The GRC Engineer's job

Knowing which regulations apply is table stakes. The GRC Engineering value is in translating overlapping requirements into a unified control set. HIPAA wants audit logs. GDPR wants audit logs. PCI DSS wants audit logs. That doesn't mean three separate logging systems. It means one logging pipeline designed to satisfy all three, with documentation that maps each regulation's specific requirements to the implementation.

This is the work of Phases 2 through 8 of this bootcamp: building identity, infrastructure, data protection, and monitoring systems that satisfy multiple regulatory obligations simultaneously. But it starts here, with knowing what you owe.

Quick check

A B2B SaaS company in Austin, TX sells project management software. They have 300 employees, $40M in annual revenue, use Stripe for payments (card data never touches their servers), and just signed their first customer in Germany. Which regulations most likely apply?

PCI DSS and HIPAA

GDPR and CCPA/CPRA

PCI DSS, HIPAA, GDPR, and CCPA/CPRA

None -- frameworks like SOC 2 are voluntary, and these are all frameworks

Quick check

A startup builds a mobile app that lets patients share lab results with their doctors. They store lab data in a Supabase database. A developer adds a credit card form to accept in-app payments, posting card numbers to their own API before forwarding to a processor. What just changed?

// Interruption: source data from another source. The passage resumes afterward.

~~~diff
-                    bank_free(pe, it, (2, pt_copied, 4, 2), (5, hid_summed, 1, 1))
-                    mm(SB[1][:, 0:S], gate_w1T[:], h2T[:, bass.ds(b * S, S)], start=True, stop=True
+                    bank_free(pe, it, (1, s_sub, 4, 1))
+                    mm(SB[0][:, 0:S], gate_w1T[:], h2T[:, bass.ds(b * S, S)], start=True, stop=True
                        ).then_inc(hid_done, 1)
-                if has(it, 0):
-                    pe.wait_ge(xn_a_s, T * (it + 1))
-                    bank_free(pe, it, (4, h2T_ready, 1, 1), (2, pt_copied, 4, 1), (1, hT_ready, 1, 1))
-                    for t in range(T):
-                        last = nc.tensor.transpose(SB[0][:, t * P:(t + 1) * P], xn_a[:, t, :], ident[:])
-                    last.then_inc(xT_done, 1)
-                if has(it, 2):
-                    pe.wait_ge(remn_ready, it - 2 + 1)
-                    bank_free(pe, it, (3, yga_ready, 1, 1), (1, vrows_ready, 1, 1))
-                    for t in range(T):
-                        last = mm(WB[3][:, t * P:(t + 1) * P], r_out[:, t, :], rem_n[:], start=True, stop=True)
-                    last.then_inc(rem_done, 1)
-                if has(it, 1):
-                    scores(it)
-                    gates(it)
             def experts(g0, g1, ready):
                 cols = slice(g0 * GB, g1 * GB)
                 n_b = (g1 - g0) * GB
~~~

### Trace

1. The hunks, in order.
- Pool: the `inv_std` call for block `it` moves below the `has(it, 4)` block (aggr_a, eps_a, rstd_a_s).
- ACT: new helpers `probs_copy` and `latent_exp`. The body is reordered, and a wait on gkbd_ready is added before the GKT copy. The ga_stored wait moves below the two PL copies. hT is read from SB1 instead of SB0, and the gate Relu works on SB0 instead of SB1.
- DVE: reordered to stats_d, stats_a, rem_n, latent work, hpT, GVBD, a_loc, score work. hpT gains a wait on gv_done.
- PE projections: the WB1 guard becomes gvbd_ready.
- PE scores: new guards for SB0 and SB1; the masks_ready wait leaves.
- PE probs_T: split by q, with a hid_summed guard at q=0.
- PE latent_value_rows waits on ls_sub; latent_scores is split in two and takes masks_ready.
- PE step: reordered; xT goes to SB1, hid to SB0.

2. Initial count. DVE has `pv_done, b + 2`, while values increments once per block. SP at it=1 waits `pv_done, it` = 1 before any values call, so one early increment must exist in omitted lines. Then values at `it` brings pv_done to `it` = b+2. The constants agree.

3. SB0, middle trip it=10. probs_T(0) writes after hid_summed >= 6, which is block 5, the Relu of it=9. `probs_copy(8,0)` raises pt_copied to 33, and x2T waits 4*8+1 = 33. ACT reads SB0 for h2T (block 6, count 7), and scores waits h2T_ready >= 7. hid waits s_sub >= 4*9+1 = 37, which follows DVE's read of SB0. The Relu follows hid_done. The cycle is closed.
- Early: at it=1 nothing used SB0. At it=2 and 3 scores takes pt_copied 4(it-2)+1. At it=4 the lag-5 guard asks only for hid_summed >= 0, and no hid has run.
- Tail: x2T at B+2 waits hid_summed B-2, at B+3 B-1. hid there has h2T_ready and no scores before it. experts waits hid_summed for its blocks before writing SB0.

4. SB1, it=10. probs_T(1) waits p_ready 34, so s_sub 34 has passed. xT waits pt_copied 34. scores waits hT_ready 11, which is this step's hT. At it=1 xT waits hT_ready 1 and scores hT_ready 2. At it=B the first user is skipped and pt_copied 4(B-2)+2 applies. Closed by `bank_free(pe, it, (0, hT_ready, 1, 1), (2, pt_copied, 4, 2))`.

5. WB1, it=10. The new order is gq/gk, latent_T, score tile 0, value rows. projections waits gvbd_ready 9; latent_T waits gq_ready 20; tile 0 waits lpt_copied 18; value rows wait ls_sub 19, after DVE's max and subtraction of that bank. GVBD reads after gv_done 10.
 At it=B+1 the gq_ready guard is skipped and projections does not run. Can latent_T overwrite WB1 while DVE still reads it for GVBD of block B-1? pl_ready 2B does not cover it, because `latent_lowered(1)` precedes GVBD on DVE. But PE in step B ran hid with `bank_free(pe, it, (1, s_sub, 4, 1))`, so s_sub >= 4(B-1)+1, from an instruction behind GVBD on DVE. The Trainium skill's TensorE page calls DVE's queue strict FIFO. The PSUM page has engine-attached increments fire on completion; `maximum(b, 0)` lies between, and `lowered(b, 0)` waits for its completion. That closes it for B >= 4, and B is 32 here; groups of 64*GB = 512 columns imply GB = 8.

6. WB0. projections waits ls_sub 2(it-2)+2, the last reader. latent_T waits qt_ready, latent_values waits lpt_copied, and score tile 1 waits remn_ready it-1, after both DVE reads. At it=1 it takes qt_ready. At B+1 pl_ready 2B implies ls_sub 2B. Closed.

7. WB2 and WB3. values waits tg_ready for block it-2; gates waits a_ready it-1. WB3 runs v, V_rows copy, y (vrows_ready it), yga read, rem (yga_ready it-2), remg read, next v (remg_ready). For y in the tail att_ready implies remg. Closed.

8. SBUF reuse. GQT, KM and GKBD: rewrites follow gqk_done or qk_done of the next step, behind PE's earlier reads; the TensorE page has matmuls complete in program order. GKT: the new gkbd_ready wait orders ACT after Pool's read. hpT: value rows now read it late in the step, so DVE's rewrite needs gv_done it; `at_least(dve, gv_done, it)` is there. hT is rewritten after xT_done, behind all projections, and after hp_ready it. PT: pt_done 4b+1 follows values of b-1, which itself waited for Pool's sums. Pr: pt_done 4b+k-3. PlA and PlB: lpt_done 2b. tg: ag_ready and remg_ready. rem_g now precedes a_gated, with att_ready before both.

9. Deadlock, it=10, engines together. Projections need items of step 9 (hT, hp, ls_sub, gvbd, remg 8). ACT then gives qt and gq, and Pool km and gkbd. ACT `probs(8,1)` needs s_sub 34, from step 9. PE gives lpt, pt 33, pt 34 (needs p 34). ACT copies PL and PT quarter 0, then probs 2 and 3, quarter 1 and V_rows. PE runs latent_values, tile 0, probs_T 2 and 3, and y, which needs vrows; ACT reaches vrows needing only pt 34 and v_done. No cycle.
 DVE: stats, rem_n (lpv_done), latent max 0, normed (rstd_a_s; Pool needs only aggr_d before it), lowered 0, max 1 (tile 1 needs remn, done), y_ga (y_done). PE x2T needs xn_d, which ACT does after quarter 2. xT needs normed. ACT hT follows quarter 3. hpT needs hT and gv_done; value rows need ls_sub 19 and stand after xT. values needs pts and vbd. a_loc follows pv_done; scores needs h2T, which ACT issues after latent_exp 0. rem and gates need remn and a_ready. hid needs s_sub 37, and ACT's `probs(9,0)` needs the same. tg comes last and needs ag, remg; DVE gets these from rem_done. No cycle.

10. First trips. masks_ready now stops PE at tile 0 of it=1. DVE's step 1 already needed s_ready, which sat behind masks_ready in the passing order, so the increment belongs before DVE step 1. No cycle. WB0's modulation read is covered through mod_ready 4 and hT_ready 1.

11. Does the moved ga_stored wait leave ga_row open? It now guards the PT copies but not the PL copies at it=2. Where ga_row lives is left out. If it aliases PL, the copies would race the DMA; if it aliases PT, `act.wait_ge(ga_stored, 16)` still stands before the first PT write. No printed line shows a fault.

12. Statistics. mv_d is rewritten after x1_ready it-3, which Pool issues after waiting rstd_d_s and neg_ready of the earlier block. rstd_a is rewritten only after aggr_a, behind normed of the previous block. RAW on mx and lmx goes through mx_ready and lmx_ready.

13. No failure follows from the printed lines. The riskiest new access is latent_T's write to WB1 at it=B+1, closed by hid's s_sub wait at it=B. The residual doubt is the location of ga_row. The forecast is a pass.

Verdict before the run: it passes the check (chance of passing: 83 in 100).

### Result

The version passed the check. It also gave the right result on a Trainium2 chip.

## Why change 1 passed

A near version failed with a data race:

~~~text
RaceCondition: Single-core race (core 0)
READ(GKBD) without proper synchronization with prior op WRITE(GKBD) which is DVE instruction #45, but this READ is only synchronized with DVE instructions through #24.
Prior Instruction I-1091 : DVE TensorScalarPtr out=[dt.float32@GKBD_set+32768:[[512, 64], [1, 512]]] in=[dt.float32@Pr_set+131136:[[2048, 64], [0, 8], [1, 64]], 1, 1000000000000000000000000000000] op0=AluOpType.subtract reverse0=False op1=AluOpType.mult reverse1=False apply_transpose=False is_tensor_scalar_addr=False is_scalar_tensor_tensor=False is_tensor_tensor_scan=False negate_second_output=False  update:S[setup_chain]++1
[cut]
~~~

Nothing -- they were already subject to PCI DSS because they accept payments

They now need a BAA with Supabase

They went from minimal PCI scope (SAQ A) to full PCI DSS scope because cardholder data now flows through their servers

They need to complete a DPIA under GDPR

What comes next

The next exercise in this module tests your ability to identify which regulations apply to real-world company scenarios. After that, the compliance-frameworks module covers the voluntary standards that sit alongside these regulations: SOC 2, ISO 27001, NIST CSF, and CIS Controls. Understanding the difference between "legally required" (regulations) and "commercially required" (frameworks) is one of the first things that separates a competent GRC Engineer from someone reading a checklist.